I’m doing something new: I’m listening to an audio book. And it’s working just the way I wanted it to.

The CD player in my beloved old car broke a few years ago and I don’t like wearing earbuds, so while I’ve been tempted to download audio books to my iPhone, I knew I wouldn’t bother to listen. Then, viola!, a new car with a CD player that works. I am going to listen to all those YA novels that sound so good (from their reviews), but then bore me to tears or kill me with angst when I try to read them. And so far, it’s working. I’m listening to Eleanor and Park by Rainbow Rowell, and it’s not bad. The downside is that my commute is less than 15 minutes one way so I’ve been listening to this book for more than a week. I could have probably read it in one night. But I feel good: I’m saving my reading time for books I really want to read and using my car time to keep up with YA books.
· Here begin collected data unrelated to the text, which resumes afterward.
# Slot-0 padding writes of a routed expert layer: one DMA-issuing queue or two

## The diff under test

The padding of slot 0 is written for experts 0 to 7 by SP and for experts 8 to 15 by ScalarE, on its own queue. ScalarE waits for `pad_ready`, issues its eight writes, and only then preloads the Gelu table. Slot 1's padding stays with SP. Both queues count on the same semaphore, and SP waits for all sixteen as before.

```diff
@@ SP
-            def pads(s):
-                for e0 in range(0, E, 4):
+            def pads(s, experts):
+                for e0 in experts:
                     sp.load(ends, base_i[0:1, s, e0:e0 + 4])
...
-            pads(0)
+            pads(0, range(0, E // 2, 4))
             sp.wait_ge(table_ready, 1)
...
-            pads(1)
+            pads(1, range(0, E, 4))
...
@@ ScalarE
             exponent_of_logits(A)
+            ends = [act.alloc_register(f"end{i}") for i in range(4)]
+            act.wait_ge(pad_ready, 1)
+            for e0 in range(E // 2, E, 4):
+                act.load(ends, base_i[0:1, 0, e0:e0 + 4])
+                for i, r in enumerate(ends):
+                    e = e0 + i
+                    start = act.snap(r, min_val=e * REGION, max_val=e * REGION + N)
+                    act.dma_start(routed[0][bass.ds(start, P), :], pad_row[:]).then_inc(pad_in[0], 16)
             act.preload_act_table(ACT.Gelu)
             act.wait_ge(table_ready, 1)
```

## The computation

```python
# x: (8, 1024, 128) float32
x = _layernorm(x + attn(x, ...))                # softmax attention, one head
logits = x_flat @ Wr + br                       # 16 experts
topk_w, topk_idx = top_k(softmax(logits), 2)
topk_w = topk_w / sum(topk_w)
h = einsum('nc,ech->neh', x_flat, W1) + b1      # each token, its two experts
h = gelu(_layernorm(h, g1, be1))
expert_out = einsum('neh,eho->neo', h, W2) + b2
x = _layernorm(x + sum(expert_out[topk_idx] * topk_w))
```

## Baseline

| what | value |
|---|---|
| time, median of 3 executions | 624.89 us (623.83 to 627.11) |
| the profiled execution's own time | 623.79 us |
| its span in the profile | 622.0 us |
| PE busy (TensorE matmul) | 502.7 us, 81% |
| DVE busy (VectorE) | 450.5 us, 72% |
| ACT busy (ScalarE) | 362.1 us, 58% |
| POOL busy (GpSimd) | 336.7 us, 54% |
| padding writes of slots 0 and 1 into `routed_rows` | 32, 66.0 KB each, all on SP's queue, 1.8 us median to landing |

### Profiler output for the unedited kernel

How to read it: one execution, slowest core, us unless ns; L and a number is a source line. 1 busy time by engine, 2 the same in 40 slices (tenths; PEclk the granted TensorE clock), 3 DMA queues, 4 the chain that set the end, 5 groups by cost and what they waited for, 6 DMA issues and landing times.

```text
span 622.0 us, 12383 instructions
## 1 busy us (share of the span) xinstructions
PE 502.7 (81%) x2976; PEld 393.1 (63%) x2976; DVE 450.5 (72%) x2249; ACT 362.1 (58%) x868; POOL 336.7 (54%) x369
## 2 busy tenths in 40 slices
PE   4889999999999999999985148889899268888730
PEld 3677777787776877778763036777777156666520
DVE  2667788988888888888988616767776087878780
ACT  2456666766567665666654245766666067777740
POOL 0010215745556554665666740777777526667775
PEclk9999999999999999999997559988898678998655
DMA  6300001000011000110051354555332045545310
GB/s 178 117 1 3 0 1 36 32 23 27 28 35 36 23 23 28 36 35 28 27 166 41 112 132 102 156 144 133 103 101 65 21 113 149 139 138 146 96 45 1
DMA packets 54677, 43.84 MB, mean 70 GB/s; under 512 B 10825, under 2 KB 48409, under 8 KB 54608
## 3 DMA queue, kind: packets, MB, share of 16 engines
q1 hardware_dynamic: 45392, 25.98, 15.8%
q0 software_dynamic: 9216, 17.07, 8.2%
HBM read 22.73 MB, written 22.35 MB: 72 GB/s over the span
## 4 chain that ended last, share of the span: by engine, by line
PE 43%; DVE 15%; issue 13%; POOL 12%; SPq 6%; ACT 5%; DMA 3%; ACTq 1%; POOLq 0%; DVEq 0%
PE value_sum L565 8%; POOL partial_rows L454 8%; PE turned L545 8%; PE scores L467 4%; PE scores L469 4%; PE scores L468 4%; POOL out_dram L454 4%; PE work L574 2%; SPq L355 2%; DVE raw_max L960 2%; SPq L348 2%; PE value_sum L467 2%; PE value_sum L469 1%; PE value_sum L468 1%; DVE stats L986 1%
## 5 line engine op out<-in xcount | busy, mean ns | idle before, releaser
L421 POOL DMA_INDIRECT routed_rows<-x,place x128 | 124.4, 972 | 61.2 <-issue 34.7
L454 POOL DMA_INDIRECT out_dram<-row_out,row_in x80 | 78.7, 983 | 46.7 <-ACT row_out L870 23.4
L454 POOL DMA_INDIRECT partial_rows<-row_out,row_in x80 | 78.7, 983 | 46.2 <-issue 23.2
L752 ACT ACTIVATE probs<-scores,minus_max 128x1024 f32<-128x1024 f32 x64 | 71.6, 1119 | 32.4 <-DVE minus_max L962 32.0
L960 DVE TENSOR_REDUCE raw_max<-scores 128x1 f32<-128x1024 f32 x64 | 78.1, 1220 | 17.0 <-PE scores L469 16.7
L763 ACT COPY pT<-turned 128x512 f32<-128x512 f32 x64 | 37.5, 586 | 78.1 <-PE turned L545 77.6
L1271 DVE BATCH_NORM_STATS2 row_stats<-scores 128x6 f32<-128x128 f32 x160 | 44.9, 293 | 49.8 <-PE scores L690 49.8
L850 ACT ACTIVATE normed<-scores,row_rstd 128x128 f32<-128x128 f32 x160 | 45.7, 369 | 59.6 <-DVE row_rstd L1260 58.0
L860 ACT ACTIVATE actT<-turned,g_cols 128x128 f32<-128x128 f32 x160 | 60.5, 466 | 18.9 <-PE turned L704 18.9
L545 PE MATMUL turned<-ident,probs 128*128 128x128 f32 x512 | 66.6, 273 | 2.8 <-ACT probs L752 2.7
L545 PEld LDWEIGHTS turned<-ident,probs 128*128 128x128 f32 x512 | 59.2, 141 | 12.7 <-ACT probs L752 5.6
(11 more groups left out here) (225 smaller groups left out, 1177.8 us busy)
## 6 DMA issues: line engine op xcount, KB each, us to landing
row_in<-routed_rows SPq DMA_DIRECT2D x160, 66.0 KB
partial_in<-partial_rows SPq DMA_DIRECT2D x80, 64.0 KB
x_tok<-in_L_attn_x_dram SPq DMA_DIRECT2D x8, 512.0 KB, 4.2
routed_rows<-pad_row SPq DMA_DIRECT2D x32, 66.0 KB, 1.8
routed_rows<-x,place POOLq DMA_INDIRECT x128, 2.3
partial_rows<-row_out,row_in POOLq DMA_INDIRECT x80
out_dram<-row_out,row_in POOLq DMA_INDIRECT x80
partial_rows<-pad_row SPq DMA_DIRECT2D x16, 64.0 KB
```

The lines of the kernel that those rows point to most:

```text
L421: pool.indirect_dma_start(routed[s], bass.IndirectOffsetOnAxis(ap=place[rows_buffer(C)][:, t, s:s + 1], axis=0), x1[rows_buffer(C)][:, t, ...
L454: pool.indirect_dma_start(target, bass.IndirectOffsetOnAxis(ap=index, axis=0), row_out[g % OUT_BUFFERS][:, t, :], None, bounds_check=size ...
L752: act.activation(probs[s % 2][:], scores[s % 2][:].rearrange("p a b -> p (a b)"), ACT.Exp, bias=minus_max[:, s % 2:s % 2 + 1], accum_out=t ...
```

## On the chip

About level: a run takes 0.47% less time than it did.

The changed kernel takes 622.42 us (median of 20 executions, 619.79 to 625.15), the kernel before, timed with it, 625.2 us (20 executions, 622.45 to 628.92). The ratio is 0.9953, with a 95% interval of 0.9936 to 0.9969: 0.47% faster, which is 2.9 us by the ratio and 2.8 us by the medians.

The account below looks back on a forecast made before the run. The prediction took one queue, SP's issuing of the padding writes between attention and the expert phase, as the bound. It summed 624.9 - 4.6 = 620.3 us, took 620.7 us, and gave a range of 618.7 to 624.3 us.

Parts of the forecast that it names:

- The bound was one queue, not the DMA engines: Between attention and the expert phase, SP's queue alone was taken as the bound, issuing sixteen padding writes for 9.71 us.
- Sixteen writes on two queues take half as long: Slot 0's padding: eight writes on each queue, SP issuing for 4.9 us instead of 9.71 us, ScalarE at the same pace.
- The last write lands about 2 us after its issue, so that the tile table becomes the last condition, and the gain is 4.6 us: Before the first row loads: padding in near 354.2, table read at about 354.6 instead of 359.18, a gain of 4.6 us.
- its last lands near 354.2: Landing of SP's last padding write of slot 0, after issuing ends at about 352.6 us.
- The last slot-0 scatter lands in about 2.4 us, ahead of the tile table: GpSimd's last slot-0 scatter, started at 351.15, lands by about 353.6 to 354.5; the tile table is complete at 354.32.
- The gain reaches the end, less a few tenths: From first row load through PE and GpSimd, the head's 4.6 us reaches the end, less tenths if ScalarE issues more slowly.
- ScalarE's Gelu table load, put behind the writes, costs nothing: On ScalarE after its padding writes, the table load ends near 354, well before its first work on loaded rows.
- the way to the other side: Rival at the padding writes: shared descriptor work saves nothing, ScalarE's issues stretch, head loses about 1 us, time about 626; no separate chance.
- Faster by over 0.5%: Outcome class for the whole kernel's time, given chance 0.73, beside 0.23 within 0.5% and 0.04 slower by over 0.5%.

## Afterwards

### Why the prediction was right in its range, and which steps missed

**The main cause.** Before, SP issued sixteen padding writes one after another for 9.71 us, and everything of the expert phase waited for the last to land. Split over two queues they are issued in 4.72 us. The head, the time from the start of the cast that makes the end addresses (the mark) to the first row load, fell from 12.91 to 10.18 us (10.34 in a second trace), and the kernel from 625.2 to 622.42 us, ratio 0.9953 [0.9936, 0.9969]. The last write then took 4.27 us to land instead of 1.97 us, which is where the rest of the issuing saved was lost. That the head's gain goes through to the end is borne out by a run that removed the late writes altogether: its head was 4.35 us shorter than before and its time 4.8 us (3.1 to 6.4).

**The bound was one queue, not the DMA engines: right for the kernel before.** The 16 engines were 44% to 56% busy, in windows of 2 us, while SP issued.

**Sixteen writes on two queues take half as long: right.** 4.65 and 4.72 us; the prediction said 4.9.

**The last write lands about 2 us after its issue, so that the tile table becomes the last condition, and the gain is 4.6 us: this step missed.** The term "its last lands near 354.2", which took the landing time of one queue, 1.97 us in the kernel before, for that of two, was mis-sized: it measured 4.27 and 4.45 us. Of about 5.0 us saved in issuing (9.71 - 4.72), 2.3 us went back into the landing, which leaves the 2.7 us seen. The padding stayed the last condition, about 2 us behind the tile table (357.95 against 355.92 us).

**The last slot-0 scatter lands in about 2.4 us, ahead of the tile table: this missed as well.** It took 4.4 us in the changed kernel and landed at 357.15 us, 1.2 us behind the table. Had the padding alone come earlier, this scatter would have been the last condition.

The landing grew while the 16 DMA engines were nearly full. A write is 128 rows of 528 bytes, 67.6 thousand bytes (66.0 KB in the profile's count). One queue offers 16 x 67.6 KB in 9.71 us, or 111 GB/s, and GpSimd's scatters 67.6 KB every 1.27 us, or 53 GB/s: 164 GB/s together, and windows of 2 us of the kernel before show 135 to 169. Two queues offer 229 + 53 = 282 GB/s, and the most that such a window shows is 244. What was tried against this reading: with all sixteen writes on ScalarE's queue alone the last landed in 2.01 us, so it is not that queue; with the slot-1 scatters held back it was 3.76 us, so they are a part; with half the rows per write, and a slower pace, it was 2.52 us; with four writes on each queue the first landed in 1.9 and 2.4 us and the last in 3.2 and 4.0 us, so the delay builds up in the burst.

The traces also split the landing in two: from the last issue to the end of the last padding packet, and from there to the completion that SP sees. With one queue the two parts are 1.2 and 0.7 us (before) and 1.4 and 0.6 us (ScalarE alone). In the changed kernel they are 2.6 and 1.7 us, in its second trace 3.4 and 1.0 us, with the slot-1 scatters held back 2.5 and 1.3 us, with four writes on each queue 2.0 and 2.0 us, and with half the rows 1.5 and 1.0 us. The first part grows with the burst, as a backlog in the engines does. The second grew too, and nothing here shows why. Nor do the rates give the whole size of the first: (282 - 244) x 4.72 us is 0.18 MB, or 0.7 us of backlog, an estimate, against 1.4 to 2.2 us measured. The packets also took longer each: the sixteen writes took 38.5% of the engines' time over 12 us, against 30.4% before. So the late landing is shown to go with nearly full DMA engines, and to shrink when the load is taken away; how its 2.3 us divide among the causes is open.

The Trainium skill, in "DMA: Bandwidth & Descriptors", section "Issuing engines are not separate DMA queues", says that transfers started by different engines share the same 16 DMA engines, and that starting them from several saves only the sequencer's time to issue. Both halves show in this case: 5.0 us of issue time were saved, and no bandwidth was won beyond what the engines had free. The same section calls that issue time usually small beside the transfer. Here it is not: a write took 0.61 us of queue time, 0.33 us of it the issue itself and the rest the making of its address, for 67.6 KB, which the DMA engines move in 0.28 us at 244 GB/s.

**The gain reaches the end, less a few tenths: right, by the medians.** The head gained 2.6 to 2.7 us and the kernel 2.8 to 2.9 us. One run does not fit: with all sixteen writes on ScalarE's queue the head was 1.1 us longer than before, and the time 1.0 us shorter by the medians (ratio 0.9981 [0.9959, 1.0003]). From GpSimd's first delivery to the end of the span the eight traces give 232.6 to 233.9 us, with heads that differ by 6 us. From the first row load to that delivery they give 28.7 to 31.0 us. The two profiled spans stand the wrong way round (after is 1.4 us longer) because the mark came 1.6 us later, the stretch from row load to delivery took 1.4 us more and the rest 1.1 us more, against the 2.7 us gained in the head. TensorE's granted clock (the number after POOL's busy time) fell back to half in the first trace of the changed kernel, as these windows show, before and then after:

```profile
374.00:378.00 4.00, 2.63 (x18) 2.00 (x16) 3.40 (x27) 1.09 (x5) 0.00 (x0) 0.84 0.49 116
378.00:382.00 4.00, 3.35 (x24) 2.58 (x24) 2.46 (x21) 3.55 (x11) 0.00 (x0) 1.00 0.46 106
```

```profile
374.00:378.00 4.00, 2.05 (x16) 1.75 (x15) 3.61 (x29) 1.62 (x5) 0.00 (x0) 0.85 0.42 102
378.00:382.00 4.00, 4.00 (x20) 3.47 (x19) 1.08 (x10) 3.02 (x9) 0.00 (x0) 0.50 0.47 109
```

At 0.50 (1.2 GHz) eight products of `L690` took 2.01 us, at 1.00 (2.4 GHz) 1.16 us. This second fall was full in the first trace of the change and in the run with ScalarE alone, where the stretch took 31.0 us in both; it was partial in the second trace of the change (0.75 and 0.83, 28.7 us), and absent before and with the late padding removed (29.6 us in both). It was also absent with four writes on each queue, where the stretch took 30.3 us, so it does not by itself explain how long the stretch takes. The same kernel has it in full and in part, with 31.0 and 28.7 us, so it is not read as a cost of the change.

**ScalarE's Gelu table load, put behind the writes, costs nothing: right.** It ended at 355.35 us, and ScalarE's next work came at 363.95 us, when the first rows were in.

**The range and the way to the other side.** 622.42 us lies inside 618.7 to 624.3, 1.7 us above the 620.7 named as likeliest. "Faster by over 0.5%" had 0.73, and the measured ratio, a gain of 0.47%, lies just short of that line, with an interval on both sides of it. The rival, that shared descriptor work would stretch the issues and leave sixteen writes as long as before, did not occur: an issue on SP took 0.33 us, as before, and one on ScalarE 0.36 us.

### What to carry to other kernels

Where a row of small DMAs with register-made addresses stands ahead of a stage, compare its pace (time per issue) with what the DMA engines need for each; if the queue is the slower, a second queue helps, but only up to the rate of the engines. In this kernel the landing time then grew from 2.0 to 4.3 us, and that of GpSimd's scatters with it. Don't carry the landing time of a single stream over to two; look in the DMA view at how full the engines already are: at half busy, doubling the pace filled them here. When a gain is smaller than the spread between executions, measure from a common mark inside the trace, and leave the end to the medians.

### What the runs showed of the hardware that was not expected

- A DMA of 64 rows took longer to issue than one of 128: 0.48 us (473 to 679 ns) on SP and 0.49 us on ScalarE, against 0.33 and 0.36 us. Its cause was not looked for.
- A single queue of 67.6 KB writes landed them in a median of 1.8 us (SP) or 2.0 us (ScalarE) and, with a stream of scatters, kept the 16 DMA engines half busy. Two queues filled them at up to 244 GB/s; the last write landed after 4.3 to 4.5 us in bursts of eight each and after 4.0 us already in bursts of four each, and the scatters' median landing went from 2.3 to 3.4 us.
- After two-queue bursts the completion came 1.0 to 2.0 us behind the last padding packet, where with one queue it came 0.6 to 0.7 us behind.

Now, back to grown-up mysteries.

14. Sophie Hannah
Sophie Hannah’s books will not be for everyone. Her mysteries combine police procedurals with domestic/psychological thrillers. To that end, the chapters alternate between the detectives and a protagonist of some sort (a victim, a killer, someone accused). I really like one of the detectives – Charlie Zailer – but Charlie doesn’t get much page time and lately she has become too caustic. Still, I can’t help but gobble up these books. In England, Hannah is often compared to Tana French (But I think French is on a whole ‘nother level). Note Hannah’s books are re-titled for the American market, so you must be careful or you may find yourself reading the same book twice (it's only happened to me once so far). Start with Little Face. (England.)

15. Mo Hayder
I really enjoy Mo Hayder’s DI Jack Caffery books, though I did not begin with the first. I started with the third (it may have been the first one published in the U.S.) and may or may not I go back and read the others, because it’s in the third that Caffery starts to team up, sort of, with police diver Flea Marley. And I really like her. I’m curious about how Hayder will keep involving Flea in plots because you don’t always need divers, but so far, so good. If you want to start at the beginning, read Birdman. If you want to start with Caffery after he’s transferred to Bristol, go with Ritual. Hayder has several non-Caffery books – don’t let those confuse you. (England.)

16. Tony Hillerman
Once upon a time, I read nearly all of Tony Hillerman’s books. But then I stopped along the way and I don’t know how to fix that. The completist in me cannot just jump in again. I would have to start from the beginning and figure out what I read and what I didn’t read and the correct order and I don’t have it in me. There are only 18 of them -- maybe it’ll be a retirement project. (Arizona and New Mexico.)

17. P.D. James
I’m listing P.D. James here only because I WANT to read her mysteries. It’s a place-holder

18. Jonathan Kellerman
Once upon a time, I read Jonathan Kellerman’s books featuring psychologist Alex Delaware. But the formula got tired and every book involves pedophiles and/or dead children and I just couldn’t take that anymore. Obviously, that’s Delaware’s business, but it doesn’t mean I have to like it or read it.

19. Lars Kepler
Lars Kepler is the pen name of a Swedish husband and wife (Alexander and Alexandra Ahndoril) writing team. I didn’t love the first book – The Hypnotist. In fact, I wasn’t even sure what I was reading. But I liked it enough to want to read the next two, and the pair have gotten better. The third and latest book was quite good. The lead detective in the books is a hard-boiled Finn who likes to break all the rules. The Ahndorils may be saying something about Swedes and Finns that I don’t understand, but it doesn’t matter. Start with The Hypnotist and then tell me what it was about. (Sweden)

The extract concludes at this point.